One of the treasures of Oxford’s Bodleian Library is a rare early-seventeenth-century manuscript which once belonged to the virtuoso, collector and founder of the Ashmolean Museum, Elias Ashmole. Catalogued in the seventeenth century as ‘A Book of Fruit Trees with their Fruits, drawn in Colours’, from the nineteenth century it has been known misleadingly as ‘Tradescant’s Orchard’ from a reference in it to the royal gardener John Tradescant. It appears, however, to have been compiled by an unidentified garden owner in the circle of Tradescant, John Parkinson (author of Paradisi in Sole), John Goodyer, and others who were enthusiastically importing and cultivating wide varieties of new plants and fruits during the second and third decades of the seventeenth century.

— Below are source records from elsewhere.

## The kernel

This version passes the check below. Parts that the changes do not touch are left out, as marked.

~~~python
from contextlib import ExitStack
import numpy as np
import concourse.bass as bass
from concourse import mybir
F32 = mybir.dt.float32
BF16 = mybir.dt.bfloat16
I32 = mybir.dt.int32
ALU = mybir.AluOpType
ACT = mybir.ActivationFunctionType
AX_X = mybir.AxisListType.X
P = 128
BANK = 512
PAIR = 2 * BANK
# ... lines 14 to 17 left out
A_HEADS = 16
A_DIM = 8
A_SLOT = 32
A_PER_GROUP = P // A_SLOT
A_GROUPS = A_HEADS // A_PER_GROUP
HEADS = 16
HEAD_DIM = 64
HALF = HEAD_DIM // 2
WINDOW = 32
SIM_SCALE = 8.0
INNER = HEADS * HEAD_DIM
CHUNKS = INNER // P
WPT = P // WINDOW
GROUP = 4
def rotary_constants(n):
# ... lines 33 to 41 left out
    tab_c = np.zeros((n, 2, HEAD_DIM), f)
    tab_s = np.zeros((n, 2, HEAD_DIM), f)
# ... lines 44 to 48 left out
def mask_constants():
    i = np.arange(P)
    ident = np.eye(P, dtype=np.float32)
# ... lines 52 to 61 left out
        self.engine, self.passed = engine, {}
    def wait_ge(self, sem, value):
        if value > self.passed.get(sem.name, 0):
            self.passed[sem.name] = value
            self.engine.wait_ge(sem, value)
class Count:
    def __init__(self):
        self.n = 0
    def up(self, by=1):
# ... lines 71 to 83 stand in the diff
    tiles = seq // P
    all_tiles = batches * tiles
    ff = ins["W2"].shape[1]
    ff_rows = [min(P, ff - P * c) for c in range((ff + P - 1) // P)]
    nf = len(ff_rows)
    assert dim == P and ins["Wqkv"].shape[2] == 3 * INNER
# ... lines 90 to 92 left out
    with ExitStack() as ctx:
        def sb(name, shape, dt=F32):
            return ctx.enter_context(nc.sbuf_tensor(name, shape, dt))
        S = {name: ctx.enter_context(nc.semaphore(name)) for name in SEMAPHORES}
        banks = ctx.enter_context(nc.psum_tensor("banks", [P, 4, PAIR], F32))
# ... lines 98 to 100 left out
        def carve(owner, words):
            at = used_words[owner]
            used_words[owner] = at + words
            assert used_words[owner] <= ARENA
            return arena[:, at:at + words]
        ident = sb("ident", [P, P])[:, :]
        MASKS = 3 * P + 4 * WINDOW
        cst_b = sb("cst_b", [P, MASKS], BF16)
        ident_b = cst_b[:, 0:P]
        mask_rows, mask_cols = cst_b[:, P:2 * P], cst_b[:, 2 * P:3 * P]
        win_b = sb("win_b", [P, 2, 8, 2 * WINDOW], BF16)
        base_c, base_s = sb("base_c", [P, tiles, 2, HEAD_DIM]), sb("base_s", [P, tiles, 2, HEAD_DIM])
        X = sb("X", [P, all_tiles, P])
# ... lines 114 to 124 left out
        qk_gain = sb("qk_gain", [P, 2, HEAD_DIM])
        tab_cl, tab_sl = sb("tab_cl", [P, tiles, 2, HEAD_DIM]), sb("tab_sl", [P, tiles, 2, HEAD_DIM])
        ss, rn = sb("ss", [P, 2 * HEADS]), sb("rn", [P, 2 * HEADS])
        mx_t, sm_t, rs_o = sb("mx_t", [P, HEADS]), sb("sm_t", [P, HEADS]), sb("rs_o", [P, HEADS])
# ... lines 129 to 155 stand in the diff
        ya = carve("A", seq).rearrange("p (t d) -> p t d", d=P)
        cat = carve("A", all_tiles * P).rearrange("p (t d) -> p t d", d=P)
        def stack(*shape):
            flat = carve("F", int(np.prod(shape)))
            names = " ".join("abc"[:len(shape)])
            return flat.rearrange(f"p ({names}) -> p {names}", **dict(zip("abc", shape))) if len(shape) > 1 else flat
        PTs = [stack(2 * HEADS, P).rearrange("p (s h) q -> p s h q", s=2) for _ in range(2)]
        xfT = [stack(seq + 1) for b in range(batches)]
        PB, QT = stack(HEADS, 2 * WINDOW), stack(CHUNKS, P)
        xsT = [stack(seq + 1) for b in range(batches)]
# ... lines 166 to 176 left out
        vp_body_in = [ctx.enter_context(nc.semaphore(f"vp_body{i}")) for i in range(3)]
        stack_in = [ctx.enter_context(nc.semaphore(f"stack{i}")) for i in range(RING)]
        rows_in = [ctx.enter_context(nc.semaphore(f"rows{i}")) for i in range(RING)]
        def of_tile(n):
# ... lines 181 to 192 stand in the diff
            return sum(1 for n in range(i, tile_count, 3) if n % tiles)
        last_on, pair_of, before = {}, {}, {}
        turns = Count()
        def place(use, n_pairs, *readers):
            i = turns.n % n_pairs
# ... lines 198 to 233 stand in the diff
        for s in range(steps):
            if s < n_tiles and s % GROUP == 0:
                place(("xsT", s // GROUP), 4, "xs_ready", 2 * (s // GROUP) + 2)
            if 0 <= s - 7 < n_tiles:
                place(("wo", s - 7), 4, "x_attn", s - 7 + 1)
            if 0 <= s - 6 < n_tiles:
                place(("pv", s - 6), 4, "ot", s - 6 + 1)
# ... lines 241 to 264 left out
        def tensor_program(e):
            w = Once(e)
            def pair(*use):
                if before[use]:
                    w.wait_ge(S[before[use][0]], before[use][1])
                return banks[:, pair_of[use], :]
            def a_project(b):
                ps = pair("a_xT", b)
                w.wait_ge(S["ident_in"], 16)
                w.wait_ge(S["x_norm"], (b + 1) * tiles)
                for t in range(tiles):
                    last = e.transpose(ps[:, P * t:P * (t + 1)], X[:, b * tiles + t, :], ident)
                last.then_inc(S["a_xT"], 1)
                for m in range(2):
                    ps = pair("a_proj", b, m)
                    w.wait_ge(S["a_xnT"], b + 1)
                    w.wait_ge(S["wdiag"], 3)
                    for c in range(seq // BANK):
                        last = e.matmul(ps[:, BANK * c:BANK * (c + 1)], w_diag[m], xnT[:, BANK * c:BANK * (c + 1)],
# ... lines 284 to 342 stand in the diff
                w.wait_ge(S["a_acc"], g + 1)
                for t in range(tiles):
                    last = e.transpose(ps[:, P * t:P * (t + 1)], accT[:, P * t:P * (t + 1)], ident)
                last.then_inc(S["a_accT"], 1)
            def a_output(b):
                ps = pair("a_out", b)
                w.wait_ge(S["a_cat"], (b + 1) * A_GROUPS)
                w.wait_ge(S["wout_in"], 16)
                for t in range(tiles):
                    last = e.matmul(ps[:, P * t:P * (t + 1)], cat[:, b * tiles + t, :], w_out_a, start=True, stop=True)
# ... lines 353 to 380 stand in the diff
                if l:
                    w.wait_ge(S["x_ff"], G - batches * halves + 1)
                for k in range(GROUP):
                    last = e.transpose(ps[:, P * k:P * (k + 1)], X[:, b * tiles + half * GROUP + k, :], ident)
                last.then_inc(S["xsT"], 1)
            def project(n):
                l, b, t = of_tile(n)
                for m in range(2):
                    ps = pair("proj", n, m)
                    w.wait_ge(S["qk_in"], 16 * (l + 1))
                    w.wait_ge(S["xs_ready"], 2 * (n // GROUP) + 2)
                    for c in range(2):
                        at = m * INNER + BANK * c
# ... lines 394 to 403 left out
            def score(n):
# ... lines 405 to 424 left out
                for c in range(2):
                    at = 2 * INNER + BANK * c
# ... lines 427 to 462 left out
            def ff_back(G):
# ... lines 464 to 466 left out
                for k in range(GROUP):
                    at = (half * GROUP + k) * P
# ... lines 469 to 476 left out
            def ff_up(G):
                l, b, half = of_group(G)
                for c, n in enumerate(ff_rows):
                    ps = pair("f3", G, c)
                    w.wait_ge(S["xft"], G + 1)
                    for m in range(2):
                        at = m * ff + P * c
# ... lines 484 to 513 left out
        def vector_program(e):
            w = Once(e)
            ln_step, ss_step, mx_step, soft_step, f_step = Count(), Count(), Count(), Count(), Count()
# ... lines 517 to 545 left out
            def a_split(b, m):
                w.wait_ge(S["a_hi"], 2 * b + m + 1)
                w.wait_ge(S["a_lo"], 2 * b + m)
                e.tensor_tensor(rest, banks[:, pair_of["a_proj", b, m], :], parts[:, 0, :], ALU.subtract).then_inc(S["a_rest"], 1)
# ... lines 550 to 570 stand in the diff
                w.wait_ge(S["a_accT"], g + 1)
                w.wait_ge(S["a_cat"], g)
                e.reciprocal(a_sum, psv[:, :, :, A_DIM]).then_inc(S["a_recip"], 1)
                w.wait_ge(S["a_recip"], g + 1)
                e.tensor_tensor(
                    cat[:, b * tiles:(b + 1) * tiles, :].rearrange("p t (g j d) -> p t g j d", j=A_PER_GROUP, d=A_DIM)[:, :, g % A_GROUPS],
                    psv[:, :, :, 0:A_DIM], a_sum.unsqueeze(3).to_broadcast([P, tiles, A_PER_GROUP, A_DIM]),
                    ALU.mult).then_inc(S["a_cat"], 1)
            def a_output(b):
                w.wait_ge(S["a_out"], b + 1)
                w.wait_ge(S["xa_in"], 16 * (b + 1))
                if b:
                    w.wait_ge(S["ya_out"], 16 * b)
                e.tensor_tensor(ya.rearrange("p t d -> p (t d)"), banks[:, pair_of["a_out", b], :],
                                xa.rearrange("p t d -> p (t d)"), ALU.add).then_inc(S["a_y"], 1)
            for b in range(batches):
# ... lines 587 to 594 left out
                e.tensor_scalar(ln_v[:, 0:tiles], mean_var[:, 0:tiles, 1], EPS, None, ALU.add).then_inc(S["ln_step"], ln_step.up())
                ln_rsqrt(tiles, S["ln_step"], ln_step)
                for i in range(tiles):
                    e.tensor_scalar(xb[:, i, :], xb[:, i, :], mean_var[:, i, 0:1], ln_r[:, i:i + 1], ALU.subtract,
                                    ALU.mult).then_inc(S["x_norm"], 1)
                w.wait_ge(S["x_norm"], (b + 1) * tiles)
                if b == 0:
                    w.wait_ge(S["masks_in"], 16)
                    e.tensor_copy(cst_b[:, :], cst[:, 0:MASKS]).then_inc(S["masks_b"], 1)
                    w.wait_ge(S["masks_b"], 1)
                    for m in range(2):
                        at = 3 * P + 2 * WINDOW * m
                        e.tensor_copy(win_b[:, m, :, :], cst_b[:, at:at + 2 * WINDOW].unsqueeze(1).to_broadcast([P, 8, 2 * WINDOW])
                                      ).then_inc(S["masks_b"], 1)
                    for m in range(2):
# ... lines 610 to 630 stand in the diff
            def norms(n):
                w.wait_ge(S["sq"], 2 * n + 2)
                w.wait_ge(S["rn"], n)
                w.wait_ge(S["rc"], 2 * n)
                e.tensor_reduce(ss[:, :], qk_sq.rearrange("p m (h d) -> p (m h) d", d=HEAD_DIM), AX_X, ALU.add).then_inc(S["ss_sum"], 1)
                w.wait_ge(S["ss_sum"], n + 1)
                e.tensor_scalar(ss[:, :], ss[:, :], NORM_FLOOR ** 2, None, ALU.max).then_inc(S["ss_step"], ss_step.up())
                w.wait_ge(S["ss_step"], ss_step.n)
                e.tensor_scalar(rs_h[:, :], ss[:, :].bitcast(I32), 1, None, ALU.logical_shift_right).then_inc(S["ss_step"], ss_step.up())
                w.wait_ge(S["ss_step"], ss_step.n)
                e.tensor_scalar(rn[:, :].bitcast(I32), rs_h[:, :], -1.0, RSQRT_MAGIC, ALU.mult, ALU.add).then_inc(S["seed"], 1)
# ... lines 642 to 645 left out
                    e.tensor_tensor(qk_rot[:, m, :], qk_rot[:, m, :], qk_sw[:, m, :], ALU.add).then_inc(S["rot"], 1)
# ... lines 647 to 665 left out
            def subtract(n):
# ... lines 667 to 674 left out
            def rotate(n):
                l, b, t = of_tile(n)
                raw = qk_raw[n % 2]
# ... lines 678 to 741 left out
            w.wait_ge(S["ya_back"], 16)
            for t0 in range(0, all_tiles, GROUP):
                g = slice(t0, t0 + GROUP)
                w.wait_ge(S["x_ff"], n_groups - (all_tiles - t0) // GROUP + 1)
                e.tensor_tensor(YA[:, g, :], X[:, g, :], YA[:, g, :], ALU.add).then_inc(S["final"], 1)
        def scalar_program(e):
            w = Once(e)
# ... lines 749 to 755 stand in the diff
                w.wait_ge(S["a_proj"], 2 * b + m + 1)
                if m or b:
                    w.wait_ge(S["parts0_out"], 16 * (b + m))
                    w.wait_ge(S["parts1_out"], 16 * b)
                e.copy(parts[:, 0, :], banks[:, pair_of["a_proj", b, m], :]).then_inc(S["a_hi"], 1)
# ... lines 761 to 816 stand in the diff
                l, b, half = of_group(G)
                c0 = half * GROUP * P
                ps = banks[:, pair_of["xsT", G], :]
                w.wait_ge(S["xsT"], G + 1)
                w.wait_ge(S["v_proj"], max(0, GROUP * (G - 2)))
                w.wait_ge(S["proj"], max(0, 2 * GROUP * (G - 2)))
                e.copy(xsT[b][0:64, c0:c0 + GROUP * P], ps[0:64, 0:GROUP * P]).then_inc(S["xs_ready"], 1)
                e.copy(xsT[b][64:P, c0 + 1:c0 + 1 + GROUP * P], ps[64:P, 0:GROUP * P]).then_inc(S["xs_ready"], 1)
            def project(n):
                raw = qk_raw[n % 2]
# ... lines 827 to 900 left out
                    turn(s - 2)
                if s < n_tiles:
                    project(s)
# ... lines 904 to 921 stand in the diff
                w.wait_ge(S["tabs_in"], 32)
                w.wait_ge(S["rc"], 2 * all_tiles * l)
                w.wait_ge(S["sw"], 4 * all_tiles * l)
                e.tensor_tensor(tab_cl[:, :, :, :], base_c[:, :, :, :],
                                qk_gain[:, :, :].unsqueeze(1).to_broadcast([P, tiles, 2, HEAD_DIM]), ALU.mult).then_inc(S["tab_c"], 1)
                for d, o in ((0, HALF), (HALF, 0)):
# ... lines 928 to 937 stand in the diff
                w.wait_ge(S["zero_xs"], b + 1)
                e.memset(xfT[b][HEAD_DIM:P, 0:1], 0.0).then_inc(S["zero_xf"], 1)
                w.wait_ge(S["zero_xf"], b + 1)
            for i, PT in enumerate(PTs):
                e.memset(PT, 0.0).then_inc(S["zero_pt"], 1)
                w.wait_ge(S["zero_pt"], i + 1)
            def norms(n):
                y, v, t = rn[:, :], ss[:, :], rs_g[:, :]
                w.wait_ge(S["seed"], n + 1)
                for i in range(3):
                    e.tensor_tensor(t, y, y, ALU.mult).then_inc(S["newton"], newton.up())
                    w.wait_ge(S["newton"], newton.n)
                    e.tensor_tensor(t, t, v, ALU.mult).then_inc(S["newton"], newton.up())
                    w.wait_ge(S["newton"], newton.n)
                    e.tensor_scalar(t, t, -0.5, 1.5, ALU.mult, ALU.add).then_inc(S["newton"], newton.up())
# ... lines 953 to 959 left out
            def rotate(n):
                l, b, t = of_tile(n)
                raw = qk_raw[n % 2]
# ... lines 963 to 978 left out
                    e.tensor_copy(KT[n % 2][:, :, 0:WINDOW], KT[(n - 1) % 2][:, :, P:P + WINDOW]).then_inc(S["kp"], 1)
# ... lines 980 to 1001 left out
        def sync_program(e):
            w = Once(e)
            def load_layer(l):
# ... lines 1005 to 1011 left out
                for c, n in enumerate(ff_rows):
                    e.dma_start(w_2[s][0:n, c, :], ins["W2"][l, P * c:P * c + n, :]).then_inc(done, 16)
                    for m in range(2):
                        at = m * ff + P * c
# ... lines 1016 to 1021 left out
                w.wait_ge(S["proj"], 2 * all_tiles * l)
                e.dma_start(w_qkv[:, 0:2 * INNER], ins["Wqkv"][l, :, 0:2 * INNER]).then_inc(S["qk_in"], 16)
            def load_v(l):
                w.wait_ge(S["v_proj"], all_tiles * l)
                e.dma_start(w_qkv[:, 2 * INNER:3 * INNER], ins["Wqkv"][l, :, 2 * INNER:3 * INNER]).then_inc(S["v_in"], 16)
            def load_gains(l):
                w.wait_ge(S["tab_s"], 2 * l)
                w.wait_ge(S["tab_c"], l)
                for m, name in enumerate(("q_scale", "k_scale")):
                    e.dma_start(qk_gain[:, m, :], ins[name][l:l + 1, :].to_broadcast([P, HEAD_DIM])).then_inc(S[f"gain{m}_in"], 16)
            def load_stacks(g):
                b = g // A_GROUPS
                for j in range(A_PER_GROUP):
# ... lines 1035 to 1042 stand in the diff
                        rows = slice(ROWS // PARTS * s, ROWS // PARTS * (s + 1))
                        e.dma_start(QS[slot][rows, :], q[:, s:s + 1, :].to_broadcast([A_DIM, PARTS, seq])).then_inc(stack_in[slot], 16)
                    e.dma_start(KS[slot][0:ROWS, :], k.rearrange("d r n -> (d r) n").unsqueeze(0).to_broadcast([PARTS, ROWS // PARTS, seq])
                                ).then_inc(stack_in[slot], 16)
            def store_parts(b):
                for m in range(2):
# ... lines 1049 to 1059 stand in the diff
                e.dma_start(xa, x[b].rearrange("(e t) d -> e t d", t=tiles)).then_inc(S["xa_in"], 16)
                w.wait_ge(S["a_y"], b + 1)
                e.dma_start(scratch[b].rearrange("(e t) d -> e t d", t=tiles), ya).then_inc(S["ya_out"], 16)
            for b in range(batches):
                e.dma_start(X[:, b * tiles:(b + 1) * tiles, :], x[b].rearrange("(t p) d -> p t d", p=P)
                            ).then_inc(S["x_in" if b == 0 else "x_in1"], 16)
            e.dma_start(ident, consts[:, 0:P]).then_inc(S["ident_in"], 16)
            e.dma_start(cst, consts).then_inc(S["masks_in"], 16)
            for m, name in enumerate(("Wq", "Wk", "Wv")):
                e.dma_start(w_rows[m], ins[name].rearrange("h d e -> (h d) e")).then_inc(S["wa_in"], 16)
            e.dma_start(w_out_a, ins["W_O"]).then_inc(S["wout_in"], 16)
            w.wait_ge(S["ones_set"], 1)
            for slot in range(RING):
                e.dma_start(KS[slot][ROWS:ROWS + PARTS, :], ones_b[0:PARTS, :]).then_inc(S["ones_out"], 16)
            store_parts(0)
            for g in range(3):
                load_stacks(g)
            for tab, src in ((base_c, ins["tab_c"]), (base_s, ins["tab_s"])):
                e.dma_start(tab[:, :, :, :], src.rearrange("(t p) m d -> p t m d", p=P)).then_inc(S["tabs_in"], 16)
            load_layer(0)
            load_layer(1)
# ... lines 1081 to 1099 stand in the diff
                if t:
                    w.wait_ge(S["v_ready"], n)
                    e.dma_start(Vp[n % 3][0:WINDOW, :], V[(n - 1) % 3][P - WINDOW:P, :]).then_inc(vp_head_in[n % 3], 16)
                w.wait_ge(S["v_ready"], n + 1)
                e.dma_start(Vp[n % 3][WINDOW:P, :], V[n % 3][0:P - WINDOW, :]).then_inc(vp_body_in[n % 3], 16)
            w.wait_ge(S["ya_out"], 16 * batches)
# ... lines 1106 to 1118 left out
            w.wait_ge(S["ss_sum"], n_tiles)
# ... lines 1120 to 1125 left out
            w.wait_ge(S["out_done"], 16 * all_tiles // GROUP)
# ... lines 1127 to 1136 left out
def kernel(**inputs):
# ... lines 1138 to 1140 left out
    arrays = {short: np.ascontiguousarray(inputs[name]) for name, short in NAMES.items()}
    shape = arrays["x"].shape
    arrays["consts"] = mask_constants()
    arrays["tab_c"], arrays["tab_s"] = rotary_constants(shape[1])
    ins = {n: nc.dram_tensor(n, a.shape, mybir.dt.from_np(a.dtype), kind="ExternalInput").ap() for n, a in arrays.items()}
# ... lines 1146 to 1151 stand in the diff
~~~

The talk will discuss the context and possible purposes of the manuscript, and the sources in needlework pattern books for the un-naturalistic and very colourful insects and animals which embellish many of the folios. Henrietta McBurney MVO, FLS, FSA, is an art curator and art historian. She worked as curator in the Print Room of the Royal Library, Windsor, for nearly 20 years. Subsequently she was keeper of fine and decorative art at Eton College, and curator of collections at the Garrick Club and Newnham College, Cambridge; she has since worked free-lance as a curator for Cambridge colleges. She has a particular interest in the intersection of art and science and has recently published Illuminating Natural History. The Art and Science of Mark Catesby (Paul Mellon Centre/Yale, June 2021). Other publications include studies on the 17th-century Florilegium of Alexander Marshal and Birds, Other Animals and Natural Curiosities, the natural history drawings for Cassiano dal Pozzo’s Paper Museum.